Internet of Things technology also needs to mature and contribute a crucial building block.  A large scale system may have thousands of services and might be operating in many data centers or even controlling industrial equipment around the world.  The key part is that the some parts of the predictive model must operate out near the edges.  They could be in remote data centers or even in locations that capture and filter events going on inside a few devices out at the edge of the network.

 The intelligence at the edges has to identify anomalies so that not every event consumes bandwidth and time traveling back to the main data center.  This intelligence gets trickier, however.  Just what constitutes an anomaly changes over time.  The edge intelligence has to learn this in addition to the core predictive model in the main data center.

Trying to build this type of Intelligent Systems Management service is not realistic today.  But by explaining how it might work and some of the challenges, we can see how much technology has to mature.

It also sheds light on some of the limitations with today’s technology and why each organization has to evaluate its capabilities in order to make the trade-offs that are appropriate for their circumstances.

Action Item

Like any engineering product, Systems of Intelligence are all about trade-offs.  Our latest research seeks to highlight some key trade-offs for which organizations have to budget explicitly.  (See Figure 5 above).

The key take-away is that the business sponsors and the technical leaders responsible for implementing the new systems have to call out explicitly each of the trade-offs and make sure they are in alignment on the required value and necessary investment.  Time, money, and potentially success itself hinges on this alignment.

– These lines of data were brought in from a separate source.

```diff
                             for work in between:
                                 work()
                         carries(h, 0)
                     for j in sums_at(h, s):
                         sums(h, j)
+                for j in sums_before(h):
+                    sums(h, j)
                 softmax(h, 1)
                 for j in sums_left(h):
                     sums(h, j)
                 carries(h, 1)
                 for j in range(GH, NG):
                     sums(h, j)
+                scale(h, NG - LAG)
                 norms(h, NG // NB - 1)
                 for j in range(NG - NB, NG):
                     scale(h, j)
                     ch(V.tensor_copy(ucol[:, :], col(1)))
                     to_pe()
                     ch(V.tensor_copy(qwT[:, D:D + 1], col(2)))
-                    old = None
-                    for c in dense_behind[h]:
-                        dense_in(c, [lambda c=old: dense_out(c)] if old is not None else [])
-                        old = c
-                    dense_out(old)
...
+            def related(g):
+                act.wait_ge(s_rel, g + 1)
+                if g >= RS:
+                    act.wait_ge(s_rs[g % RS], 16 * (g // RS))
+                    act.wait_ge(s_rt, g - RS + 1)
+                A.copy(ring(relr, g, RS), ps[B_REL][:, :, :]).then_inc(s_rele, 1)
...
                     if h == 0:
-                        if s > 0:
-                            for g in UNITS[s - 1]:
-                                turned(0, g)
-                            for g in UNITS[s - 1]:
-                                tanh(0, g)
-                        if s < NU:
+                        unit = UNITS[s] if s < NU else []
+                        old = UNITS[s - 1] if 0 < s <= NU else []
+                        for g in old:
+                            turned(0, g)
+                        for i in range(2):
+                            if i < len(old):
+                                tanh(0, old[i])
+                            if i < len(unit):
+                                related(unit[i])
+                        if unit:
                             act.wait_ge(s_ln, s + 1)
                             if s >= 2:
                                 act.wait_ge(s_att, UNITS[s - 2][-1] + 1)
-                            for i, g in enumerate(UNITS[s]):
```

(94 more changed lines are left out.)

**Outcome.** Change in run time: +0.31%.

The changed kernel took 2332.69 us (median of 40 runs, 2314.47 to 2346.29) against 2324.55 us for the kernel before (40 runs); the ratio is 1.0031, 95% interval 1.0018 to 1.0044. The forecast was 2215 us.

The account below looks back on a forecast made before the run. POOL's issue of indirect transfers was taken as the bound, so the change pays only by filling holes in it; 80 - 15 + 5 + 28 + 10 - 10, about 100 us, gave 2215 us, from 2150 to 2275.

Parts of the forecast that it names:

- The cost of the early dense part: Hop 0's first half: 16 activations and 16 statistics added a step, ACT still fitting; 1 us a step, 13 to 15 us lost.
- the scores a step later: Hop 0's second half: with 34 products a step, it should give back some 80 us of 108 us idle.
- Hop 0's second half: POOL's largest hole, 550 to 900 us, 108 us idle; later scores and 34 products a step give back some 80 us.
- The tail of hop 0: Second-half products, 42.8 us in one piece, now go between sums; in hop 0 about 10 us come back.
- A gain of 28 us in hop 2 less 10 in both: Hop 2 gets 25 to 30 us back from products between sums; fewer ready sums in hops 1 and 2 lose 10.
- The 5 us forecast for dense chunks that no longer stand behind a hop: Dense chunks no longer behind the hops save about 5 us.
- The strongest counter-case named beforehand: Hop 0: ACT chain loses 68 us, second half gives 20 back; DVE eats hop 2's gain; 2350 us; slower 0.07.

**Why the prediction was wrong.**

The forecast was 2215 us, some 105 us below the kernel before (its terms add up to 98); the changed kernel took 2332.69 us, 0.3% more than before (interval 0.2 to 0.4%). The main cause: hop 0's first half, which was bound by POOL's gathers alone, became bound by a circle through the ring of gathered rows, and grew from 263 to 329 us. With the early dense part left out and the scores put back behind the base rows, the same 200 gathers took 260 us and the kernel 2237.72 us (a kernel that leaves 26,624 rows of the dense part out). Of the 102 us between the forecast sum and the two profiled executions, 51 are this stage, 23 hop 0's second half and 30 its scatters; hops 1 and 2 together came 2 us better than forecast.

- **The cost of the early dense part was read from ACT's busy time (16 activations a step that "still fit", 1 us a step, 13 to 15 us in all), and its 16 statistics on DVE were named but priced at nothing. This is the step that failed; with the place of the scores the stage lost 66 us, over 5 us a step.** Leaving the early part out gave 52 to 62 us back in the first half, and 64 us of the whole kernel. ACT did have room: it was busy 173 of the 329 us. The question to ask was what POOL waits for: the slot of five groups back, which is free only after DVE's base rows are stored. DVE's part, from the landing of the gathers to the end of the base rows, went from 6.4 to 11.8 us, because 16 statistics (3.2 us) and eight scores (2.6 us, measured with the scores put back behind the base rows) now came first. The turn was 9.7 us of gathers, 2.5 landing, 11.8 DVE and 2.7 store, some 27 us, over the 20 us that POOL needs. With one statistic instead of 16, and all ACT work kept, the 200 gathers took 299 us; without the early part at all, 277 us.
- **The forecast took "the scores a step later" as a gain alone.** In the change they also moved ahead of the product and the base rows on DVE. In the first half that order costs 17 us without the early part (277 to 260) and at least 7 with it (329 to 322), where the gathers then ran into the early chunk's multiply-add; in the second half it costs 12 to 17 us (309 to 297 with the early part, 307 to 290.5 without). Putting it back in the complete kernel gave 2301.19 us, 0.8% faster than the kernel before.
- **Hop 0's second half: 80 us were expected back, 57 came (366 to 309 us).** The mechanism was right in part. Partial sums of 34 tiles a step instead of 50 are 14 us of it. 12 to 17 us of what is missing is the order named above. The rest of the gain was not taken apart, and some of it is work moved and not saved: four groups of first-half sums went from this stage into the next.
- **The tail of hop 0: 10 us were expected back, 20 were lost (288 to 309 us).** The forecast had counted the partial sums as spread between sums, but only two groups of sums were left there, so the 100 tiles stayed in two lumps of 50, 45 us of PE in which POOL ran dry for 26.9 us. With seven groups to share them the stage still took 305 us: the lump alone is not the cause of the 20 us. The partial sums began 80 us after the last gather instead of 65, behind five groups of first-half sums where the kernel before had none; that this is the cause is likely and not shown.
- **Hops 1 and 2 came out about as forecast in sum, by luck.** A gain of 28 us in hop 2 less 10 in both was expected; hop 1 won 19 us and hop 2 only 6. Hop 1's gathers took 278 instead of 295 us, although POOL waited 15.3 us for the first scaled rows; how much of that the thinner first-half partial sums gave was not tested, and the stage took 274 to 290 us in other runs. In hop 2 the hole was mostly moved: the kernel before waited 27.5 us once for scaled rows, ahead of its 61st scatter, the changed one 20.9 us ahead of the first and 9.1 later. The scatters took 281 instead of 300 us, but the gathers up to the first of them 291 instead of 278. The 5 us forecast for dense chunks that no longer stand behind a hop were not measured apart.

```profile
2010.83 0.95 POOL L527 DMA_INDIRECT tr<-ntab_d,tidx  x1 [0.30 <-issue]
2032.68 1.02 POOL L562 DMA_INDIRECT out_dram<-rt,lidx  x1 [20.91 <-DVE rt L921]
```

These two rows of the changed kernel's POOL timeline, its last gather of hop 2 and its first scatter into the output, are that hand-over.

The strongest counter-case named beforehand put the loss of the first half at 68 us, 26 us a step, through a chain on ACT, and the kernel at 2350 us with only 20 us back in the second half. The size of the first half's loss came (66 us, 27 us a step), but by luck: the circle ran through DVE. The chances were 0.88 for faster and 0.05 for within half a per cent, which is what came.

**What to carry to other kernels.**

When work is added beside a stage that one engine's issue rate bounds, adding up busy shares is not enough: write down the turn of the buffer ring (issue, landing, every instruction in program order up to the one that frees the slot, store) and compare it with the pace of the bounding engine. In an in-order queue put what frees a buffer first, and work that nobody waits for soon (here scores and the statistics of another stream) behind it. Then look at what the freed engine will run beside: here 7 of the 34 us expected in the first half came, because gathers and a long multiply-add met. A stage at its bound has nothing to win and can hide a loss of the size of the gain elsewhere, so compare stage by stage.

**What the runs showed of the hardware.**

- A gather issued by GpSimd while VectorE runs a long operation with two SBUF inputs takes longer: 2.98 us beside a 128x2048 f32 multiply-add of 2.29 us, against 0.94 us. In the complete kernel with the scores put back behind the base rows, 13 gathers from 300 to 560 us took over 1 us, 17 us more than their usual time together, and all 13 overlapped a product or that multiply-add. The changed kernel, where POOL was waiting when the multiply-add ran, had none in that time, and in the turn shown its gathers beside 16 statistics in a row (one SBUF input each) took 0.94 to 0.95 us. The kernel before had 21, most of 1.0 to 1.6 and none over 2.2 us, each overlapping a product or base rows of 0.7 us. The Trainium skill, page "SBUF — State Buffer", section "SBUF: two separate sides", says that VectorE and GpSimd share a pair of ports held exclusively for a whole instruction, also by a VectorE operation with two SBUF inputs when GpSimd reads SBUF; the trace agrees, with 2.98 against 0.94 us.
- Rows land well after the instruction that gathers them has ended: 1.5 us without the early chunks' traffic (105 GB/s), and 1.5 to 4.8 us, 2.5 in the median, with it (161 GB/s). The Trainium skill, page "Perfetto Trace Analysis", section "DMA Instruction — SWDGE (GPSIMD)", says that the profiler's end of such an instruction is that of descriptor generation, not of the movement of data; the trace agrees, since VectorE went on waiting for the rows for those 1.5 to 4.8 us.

Further, each constituent must understand that tuning one trade-off can affect many others.  Some customers insist they need real-time predictions when 400 milliseconds would suffice.  That might not sound like much, but the whole technology stack might change, affecting other trade-offs such as operational and development complexity and the ability to leverage more of their existing infrastructure.  In fact, relaxing that speed might make the predictions more accurate, directly improving revenue or profit drivers.